- Listed entries -

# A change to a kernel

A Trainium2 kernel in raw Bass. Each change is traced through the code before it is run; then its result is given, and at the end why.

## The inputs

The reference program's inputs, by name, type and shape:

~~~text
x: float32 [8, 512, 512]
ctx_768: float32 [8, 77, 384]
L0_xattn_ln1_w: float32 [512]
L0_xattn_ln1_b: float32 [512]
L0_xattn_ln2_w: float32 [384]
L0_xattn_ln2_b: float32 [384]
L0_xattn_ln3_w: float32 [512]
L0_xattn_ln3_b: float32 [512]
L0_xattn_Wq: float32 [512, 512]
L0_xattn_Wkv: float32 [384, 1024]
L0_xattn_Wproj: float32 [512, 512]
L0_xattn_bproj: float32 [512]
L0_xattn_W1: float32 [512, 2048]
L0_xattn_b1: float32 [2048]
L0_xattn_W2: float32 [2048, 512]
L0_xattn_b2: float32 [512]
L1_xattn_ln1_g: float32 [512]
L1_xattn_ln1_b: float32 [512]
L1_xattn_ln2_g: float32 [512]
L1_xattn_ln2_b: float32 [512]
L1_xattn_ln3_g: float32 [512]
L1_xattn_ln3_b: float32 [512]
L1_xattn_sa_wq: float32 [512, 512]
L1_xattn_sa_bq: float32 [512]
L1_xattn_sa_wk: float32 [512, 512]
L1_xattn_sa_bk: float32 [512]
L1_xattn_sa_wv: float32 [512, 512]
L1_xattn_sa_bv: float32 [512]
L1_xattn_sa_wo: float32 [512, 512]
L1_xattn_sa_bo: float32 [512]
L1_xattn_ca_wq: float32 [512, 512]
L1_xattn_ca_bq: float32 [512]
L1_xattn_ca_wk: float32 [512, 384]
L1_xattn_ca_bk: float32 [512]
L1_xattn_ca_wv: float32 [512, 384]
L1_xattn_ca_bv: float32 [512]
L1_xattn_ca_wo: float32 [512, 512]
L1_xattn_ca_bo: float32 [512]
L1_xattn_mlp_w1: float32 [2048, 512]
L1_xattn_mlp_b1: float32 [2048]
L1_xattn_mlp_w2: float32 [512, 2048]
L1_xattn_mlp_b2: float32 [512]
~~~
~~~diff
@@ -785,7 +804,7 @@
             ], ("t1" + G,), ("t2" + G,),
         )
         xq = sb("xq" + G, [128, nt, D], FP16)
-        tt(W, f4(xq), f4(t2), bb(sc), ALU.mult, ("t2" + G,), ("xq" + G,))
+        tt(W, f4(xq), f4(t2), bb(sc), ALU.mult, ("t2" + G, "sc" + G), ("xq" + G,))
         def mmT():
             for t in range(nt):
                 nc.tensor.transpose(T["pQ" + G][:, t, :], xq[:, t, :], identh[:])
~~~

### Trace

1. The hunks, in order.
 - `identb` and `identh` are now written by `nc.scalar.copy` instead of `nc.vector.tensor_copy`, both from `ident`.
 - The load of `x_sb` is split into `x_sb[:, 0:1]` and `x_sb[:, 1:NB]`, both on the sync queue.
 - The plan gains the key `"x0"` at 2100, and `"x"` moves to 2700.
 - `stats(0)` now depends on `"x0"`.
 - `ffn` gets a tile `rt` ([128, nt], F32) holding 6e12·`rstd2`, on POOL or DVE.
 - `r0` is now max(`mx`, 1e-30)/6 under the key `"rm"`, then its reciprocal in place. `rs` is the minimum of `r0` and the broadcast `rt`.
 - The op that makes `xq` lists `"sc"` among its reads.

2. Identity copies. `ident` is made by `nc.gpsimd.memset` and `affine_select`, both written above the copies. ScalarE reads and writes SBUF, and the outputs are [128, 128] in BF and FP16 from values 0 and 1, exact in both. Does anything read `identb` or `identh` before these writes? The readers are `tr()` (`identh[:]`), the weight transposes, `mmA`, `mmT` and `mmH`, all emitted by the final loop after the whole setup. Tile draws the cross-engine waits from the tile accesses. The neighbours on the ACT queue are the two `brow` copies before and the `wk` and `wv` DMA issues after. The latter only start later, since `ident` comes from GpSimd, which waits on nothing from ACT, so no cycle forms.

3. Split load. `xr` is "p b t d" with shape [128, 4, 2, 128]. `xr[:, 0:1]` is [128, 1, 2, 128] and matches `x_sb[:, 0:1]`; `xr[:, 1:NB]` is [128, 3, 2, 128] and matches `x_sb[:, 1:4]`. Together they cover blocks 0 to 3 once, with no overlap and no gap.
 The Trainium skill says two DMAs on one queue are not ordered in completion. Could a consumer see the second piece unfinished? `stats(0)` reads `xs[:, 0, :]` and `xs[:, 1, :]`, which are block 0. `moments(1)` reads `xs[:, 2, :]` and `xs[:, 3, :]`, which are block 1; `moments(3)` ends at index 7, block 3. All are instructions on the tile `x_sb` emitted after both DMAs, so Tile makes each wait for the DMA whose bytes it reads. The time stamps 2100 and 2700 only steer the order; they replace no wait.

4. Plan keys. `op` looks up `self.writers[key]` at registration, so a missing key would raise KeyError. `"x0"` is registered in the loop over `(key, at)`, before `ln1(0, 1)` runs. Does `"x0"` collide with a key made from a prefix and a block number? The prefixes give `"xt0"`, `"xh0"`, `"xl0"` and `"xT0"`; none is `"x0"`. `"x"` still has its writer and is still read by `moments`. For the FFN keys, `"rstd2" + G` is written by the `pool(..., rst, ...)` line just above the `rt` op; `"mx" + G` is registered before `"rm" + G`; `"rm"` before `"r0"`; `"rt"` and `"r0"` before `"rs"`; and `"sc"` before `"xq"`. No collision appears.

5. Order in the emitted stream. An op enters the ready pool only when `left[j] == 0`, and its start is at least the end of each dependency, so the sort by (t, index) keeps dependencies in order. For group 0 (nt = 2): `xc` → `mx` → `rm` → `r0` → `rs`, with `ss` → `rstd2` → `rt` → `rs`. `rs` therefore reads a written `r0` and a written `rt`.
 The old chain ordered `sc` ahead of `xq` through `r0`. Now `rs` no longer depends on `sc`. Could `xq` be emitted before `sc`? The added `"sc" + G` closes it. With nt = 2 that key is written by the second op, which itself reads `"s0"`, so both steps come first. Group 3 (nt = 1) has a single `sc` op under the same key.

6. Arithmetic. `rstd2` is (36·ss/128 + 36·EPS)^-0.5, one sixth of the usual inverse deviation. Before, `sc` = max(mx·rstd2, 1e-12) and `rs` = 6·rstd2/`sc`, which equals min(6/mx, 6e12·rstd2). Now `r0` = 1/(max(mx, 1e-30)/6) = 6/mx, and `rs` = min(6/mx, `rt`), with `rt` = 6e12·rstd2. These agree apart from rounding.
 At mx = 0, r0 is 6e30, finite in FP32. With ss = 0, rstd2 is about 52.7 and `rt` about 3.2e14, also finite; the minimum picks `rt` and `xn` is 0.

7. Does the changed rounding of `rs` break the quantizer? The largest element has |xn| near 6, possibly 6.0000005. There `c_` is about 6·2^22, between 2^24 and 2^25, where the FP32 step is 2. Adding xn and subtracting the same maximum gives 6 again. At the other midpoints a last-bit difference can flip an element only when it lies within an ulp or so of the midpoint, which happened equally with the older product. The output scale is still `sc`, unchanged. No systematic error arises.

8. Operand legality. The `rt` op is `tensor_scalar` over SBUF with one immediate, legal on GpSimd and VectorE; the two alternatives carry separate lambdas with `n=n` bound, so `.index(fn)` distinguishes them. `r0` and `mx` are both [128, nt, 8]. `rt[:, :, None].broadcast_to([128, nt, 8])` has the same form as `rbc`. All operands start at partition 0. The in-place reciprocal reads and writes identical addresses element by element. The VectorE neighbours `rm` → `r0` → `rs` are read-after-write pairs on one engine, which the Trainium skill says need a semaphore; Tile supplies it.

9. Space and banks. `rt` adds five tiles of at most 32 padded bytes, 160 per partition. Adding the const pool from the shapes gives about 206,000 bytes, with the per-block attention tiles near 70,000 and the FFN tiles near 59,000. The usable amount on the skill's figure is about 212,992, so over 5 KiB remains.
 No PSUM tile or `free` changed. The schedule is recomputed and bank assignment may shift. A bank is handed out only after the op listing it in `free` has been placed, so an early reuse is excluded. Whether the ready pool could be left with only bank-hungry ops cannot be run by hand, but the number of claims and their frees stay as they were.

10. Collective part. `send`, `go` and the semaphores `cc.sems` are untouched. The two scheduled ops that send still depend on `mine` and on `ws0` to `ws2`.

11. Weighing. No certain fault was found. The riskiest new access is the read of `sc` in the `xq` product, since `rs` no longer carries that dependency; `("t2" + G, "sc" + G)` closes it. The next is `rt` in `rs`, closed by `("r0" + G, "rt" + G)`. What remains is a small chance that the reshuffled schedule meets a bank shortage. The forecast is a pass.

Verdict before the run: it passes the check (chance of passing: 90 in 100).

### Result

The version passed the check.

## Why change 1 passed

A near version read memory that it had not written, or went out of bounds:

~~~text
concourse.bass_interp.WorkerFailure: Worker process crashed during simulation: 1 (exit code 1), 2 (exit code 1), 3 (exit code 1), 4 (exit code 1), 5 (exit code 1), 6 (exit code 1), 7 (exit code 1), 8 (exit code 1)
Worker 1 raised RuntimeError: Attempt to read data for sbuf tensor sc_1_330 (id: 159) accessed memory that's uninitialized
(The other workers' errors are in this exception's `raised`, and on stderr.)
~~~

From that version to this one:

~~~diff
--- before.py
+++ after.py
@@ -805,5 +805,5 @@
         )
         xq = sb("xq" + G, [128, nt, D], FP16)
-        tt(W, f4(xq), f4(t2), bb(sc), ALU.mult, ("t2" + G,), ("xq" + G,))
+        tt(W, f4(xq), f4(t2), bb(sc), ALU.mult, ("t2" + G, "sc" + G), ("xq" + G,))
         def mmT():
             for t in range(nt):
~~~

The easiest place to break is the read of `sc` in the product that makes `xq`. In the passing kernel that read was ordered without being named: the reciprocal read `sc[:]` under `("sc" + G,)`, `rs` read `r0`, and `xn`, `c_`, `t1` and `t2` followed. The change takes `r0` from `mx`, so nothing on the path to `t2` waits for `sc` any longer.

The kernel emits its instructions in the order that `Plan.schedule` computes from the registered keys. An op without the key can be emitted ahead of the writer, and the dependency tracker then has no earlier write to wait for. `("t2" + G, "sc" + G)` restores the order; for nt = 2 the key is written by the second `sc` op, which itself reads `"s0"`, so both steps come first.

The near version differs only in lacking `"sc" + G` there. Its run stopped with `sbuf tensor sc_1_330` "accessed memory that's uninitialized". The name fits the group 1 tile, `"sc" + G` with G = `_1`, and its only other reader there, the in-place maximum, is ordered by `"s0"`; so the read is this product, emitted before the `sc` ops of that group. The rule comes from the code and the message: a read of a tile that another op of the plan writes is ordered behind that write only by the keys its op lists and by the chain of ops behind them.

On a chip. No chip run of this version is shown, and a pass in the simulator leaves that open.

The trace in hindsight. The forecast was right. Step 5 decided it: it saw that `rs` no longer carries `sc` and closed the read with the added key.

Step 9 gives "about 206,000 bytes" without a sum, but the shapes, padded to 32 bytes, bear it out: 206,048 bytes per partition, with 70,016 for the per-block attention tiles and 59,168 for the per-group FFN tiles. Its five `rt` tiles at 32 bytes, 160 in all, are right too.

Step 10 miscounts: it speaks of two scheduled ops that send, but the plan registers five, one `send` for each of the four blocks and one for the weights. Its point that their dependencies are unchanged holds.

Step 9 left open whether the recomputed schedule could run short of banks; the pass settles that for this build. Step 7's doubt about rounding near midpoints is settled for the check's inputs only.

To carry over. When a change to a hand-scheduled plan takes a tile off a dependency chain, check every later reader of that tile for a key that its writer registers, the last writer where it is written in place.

- Try it -
The answer should consist of every line from the listing above that includes the word "since".

- Answer to this exercise -
2. Identity copies. `ident` is made by `nc.gpsimd.memset` and `affine_select`, both written above the copies. ScalarE reads and writes SBUF, and the outputs are [128, 128] in BF and FP16 from values 0 and 1, exact in both. Does anything read `identb` or `identh` before these writes? The readers are `tr()` (`identh[:]`), the weight transposes, `mmA`, `mmT` and `mmH`, all emitted by the final loop after the whole setup. Tile draws the cross-engine waits from the tile accesses. The neighbours on the ACT queue are the two `brow` copies before and the `wk` and `wv` DMA issues after. The latter only start later, since `ident` comes from GpSimd, which waits on nothing from ACT, so no cycle forms.
11. Weighing. No certain fault was found. The riskiest new access is the read of `sc` in the `xq` product, since `rs` no longer carries that dependency; `("t2" + G, "sc" + G)` closes it. The next is `rt` in `rs`, closed by `("r0" + G, "rt" + G)`. What remains is a small chance that the reshuffled schedule meets a bank shortage. The forecast is a pass.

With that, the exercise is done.